131  

На том конце незримого провода ахнуло, наступила пауза, затем я услышал встревоженный голос:

– С тобой действительно все в порядке?

– Лена, – сказал я с тоской, – ну почему ты… Я просто прошу тебя. Сколько осталось до конца путевки? Два дня?.. Плюнь, бери билет на вечерний самолет.

Она на миг задумалась, даже забыла про жуткую стоимость международных переговоров, потом в ее голосе послышалось подозрение:

– Погоди… Это никак не связано с твоей работой?

– Почему? – пробормотал я.

– Ну, мне так показалось, – ответила она уже суше.

Мне почудилось, что она вот-вот нажмет кнопку «Nо», и я, в порыве вдохновения, соврал нагло и бессовестно:

– Мне нельзя это говорить, понимаешь?.. Но есть данные, что там может быть извержение.

Она охнула, сказала торопливо:

– Так тогда надо оповестить всех?..

– Не надо, – выдавил я. – Это не точно. Ты же знаешь, такие прогнозы мы еще не можем делать абсолютно точными. Так, вероятность пятьдесят на пятьдесят. Даже больше, семьдесят на тридцать! Но не стопроцентная…

– Хорошо, – донесся ее голос уже издалека, с хрипами и щелканьем, словно телеспутник уже уходит за край планеты, а второй еще не подхватил эстафету, – я попробую взять… билеты…

Захрипело чаще, противнее. Голос истончился и пропал. Я медленно опустил трубку. Пальцы дрожали, рубашка на спине прилипла. По лбу подбежало что-то мокрое, защипало глаз, комната стала расплываться. Я вытер пот краем рубашки. В раковине мерно капала вода, но не было сил встать и привернуть кран.

Идиот, что я брякнул! Ну, возникло это странное чувство тревоги… Так две трети населения вовсе принимают решения под влиянием… черной кошки через дорогу, бабы с ведрами, попа навстречу, советов ясновидящих с экрана! Я всегда издевался над идиотами. А теперь?

И еще… Если вдруг в самом деле такое случится: вулкан в самом деле проснется, мои спасутся. Зато кто-то погибнет. Это же мне жить с сознанием, что мог бы помочь, да побоялся оказаться… кем оказаться?


Телевизор у меня допотопный, даже не мульти.
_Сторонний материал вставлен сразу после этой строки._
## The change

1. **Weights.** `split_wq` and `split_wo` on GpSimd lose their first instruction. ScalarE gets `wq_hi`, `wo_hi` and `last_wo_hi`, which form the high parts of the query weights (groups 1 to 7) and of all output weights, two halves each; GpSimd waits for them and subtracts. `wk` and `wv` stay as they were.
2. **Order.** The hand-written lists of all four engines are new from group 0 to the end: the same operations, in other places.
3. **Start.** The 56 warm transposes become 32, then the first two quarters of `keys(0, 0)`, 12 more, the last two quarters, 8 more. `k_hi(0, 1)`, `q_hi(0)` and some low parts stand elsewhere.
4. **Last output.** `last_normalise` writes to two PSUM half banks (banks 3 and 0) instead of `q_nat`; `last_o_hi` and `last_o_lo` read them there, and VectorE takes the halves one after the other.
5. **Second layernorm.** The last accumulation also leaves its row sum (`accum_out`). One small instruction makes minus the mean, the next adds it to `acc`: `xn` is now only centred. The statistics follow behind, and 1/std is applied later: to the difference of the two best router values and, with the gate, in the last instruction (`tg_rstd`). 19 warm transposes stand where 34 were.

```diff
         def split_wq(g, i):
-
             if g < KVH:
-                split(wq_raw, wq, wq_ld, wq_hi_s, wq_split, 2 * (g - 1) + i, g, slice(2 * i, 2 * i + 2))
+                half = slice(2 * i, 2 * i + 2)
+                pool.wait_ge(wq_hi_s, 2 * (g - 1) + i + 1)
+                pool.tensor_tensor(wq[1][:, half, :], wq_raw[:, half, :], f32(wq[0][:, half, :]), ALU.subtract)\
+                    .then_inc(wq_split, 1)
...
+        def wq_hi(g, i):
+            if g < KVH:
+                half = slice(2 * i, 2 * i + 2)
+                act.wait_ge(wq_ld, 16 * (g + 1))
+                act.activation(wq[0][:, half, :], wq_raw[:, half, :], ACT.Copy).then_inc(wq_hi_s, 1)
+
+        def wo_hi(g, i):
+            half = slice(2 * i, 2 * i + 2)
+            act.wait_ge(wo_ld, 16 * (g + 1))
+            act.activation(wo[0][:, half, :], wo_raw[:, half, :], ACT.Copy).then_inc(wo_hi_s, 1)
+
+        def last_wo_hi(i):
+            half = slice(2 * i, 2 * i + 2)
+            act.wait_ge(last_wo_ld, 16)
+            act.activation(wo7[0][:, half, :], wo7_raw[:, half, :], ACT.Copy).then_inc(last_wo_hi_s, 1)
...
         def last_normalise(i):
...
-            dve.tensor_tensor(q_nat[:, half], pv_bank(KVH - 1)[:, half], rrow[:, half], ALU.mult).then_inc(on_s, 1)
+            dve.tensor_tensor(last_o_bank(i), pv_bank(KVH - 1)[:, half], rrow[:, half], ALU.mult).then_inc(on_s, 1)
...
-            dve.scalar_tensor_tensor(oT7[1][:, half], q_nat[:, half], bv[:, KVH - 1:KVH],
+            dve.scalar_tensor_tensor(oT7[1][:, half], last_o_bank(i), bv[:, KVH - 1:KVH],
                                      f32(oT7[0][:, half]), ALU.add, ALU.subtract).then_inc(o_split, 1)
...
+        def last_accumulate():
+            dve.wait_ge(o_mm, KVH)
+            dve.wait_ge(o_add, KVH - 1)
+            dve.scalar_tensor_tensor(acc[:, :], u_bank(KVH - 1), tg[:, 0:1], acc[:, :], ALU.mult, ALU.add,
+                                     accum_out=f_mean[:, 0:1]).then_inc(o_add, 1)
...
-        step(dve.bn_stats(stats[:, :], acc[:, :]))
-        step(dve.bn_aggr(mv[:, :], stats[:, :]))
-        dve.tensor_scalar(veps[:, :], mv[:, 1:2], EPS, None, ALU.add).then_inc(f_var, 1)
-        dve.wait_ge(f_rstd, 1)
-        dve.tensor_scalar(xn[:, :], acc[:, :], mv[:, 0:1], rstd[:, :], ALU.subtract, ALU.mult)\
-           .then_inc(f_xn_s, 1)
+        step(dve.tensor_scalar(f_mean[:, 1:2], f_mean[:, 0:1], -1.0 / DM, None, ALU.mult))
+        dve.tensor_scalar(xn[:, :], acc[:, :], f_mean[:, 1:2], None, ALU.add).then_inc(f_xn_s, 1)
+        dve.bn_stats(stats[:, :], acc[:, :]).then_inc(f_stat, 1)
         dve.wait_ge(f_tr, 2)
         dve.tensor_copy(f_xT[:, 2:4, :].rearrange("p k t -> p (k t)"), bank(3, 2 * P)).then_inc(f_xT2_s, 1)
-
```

Зато комп с TV-тюнером, все программы видишь сразу, если выделить на экране для каждой окошко. Я так обычно и делал: окошки для развлекательных каналов покрупнее, на самом видном месте, а те, что с новостями, по углам. Единственный канал, по которому вроде бы культура, задвинул чуть не за край, сделав его размером не больше почтовой марки.

После того как я вдруг ощутил себя нечеловеком, я в смятении вовсе убил развлекательные, расширил новостные, культуру подвинул выше, но это было скорее машинально, руки что-то требовали делать…

…а вот теперь, когда я все же человек… человек ли?.. я еще больше чужд этому миру… но, как это ни дико, еще больше сращен с ним. Не знаю почему, но теперь все, что касается других людей, я начинаю смутно чувствовать как удобство или неудобство для себя лично. Не на уровне ума, на уровне простейших глубинных инстинктов, которые так презирал!

Пальцы судорожно щелкали мышью, наконец весь экран заняли шесть каналов, что первыми сообщают новости, остальные пока что на хрен: гвоздь у меня в сапоге кошмарнее всей фантазии у Гёте, а судьба детеныша моего разумоносителя и его матери почему-то волнует не меньше, чем предстоящая катастрофа от столкновения с кометой-астероидом.

Если честно, то столкновение почему-то совсем не волнует. Во мне слишком много от обитателя этой планеты, что все меряет сроками своей жизни. Астероид ударит в Землю уже после его… Ну, после того, как он… Словом, после него! Потом. Ну значит, потомки пусть и заботятся.

Весь день метался по квартире, пил кофе, молоко, грыз бутерброды и почти не отрывал взглядов от экрана компа. За это время дважды звонила Марина, я сослался, что строгаю срочную работу для шефа, только что подкинули, к завтрашнему утру надо сделать.

Она сочувствовала, но в голосе было что-то еще, все-таки чувствительная лисичка: попросила не перерабатываться и повесила трубку.

В одном окошке шло обсуждение, у какого политика какое белье, на другом языки работали намного живее, там жадно рассматривали грязное белье эстрадных певцов и клоунов, на третьем канале шла поставленная с размахом передача журналистов о себе, любимых, где они оттянулись уже на всю катушку, чтобы сразу стало видно, что только они и есть настоящие люди, в то время как все остальное человечество с их политиками, учеными, изобретателями – шушера, сырье для их блестящих работ.